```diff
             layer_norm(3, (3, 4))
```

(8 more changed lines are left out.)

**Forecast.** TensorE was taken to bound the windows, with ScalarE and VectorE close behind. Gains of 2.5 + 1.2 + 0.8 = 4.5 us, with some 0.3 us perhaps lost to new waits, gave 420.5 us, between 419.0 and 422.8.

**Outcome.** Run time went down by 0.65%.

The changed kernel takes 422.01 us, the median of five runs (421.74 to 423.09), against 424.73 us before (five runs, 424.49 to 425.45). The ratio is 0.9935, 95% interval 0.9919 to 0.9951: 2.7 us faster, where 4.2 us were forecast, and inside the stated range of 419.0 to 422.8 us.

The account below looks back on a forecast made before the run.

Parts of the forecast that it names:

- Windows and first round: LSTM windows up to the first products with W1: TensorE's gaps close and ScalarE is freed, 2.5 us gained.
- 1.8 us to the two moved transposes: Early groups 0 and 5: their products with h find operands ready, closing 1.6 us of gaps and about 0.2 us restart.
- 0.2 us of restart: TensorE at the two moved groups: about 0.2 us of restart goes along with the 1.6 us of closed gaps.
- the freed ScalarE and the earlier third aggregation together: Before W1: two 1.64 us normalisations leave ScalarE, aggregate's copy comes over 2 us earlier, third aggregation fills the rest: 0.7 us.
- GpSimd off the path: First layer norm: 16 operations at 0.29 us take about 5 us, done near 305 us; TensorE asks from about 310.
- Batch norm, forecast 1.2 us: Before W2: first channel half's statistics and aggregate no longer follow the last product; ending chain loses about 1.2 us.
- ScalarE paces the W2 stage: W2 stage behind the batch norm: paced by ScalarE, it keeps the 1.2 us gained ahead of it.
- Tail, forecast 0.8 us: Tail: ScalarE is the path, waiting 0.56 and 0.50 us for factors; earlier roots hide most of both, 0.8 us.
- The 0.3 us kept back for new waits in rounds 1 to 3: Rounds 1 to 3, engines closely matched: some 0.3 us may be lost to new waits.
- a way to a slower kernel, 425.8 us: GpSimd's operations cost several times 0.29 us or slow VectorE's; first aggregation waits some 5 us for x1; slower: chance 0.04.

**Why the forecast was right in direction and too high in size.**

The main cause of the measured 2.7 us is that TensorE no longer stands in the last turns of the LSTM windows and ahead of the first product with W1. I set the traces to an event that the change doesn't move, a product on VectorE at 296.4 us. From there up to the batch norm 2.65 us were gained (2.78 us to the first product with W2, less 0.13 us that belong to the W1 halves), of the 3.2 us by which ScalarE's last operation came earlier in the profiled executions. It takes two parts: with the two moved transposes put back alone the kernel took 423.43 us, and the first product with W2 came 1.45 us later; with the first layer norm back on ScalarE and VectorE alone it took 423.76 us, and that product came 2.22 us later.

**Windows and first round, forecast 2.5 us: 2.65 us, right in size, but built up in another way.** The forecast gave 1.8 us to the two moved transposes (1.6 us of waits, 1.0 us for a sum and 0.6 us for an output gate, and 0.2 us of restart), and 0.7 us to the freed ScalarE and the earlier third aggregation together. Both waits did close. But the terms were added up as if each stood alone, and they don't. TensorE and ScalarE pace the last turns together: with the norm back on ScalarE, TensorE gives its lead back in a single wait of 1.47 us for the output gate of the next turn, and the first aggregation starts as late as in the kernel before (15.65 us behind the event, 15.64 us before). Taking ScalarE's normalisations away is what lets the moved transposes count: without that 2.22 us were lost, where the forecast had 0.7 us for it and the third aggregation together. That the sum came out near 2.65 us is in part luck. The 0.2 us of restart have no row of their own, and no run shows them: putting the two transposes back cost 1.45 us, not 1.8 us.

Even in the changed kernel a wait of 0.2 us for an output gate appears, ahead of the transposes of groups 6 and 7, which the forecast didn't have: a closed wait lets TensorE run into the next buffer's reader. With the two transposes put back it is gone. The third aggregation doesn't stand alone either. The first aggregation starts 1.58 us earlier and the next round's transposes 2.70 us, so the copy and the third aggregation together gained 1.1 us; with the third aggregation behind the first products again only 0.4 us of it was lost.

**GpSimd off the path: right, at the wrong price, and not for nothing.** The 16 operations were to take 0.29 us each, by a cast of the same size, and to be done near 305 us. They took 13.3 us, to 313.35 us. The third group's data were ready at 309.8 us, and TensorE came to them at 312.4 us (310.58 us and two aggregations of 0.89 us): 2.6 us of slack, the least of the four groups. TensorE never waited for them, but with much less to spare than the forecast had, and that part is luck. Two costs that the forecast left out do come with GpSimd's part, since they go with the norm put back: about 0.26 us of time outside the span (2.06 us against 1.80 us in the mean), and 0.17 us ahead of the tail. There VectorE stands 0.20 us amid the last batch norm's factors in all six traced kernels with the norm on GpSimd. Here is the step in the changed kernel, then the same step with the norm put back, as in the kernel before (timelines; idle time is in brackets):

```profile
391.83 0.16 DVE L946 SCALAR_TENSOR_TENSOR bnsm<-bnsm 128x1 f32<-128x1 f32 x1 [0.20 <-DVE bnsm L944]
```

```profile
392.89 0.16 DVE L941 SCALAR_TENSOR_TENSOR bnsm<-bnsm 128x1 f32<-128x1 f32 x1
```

(Action item)
Write the listing out again, exactly as shown above.

(Response)
```diff
             layer_norm(3, (3, 4))
```

(8 more changed lines are left out.)

**Forecast.** TensorE was taken to bound the windows, with ScalarE and VectorE close behind. Gains of 2.5 + 1.2 + 0.8 = 4.5 us, with some 0.3 us perhaps lost to new waits, gave 420.5 us, between 419.0 and 422.8.

**Outcome.** Run time went down by 0.65%.

The changed kernel takes 422.01 us, the median of five runs (421.74 to 423.09), against 424.73 us before (five runs, 424.49 to 425.45). The ratio is 0.9935, 95% interval 0.9919 to 0.9951: 2.7 us faster, where 4.2 us were forecast, and inside the stated range of 419.0 to 422.8 us.

The account below looks back on a forecast made before the run.

Parts of the forecast that it names:

- Windows and first round: LSTM windows up to the first products with W1: TensorE's gaps close and ScalarE is freed, 2.5 us gained.
- 1.8 us to the two moved transposes: Early groups 0 and 5: their products with h find operands ready, closing 1.6 us of gaps and about 0.2 us restart.
- 0.2 us of restart: TensorE at the two moved groups: about 0.2 us of restart goes along with the 1.6 us of closed gaps.
- the freed ScalarE and the earlier third aggregation together: Before W1: two 1.64 us normalisations leave ScalarE, aggregate's copy comes over 2 us earlier, third aggregation fills the rest: 0.7 us.
- GpSimd off the path: First layer norm: 16 operations at 0.29 us take about 5 us, done near 305 us; TensorE asks from about 310.
- Batch norm, forecast 1.2 us: Before W2: first channel half's statistics and aggregate no longer follow the last product; ending chain loses about 1.2 us.
- ScalarE paces the W2 stage: W2 stage behind the batch norm: paced by ScalarE, it keeps the 1.2 us gained ahead of it.
- Tail, forecast 0.8 us: Tail: ScalarE is the path, waiting 0.56 and 0.50 us for factors; earlier roots hide most of both, 0.8 us.
- The 0.3 us kept back for new waits in rounds 1 to 3: Rounds 1 to 3, engines closely matched: some 0.3 us may be lost to new waits.
- a way to a slower kernel, 425.8 us: GpSimd's operations cost several times 0.29 us or slow VectorE's; first aggregation waits some 5 us for x1; slower: chance 0.04.

**Why the forecast was right in direction and too high in size.**

The main cause of the measured 2.7 us is that TensorE no longer stands in the last turns of the LSTM windows and ahead of the first product with W1. I set the traces to an event that the change doesn't move, a product on VectorE at 296.4 us. From there up to the batch norm 2.65 us were gained (2.78 us to the first product with W2, less 0.13 us that belong to the W1 halves), of the 3.2 us by which ScalarE's last operation came earlier in the profiled executions. It takes two parts: with the two moved transposes put back alone the kernel took 423.43 us, and the first product with W2 came 1.45 us later; with the first layer norm back on ScalarE and VectorE alone it took 423.76 us, and that product came 2.22 us later.

**Windows and first round, forecast 2.5 us: 2.65 us, right in size, but built up in another way.** The forecast gave 1.8 us to the two moved transposes (1.6 us of waits, 1.0 us for a sum and 0.6 us for an output gate, and 0.2 us of restart), and 0.7 us to the freed ScalarE and the earlier third aggregation together. Both waits did close. But the terms were added up as if each stood alone, and they don't. TensorE and ScalarE pace the last turns together: with the norm back on ScalarE, TensorE gives its lead back in a single wait of 1.47 us for the output gate of the next turn, and the first aggregation starts as late as in the kernel before (15.65 us behind the event, 15.64 us before). Taking ScalarE's normalisations away is what lets the moved transposes count: without that 2.22 us were lost, where the forecast had 0.7 us for it and the third aggregation together. That the sum came out near 2.65 us is in part luck. The 0.2 us of restart have no row of their own, and no run shows them: putting the two transposes back cost 1.45 us, not 1.8 us.

Even in the changed kernel a wait of 0.2 us for an output gate appears, ahead of the transposes of groups 6 and 7, which the forecast didn't have: a closed wait lets TensorE run into the next buffer's reader. With the two transposes put back it is gone. The third aggregation doesn't stand alone either. The first aggregation starts 1.58 us earlier and the next round's transposes 2.70 us, so the copy and the third aggregation together gained 1.1 us; with the third aggregation behind the first products again only 0.4 us of it was lost.

**GpSimd off the path: right, at the wrong price, and not for nothing.** The 16 operations were to take 0.29 us each, by a cast of the same size, and to be done near 305 us. They took 13.3 us, to 313.35 us. The third group's data were ready at 309.8 us, and TensorE came to them at 312.4 us (310.58 us and two aggregations of 0.89 us): 2.6 us of slack, the least of the four groups. TensorE never waited for them, but with much less to spare than the forecast had, and that part is luck. Two costs that the forecast left out do come with GpSimd's part, since they go with the norm put back: about 0.26 us of time outside the span (2.06 us against 1.80 us in the mean), and 0.17 us ahead of the tail. There VectorE stands 0.20 us amid the last batch norm's factors in all six traced kernels with the norm on GpSimd. Here is the step in the changed kernel, then the same step with the norm put back, as in the kernel before (timelines; idle time is in brackets):

```profile
391.83 0.16 DVE L946 SCALAR_TENSOR_TENSOR bnsm<-bnsm 128x1 f32<-128x1 f32 x1 [0.20 <-DVE bnsm L944]
```

```profile
392.89 0.16 DVE L941 SCALAR_TENSOR_TENSOR bnsm<-bnsm 128x1 f32<-128x1 f32 x1
```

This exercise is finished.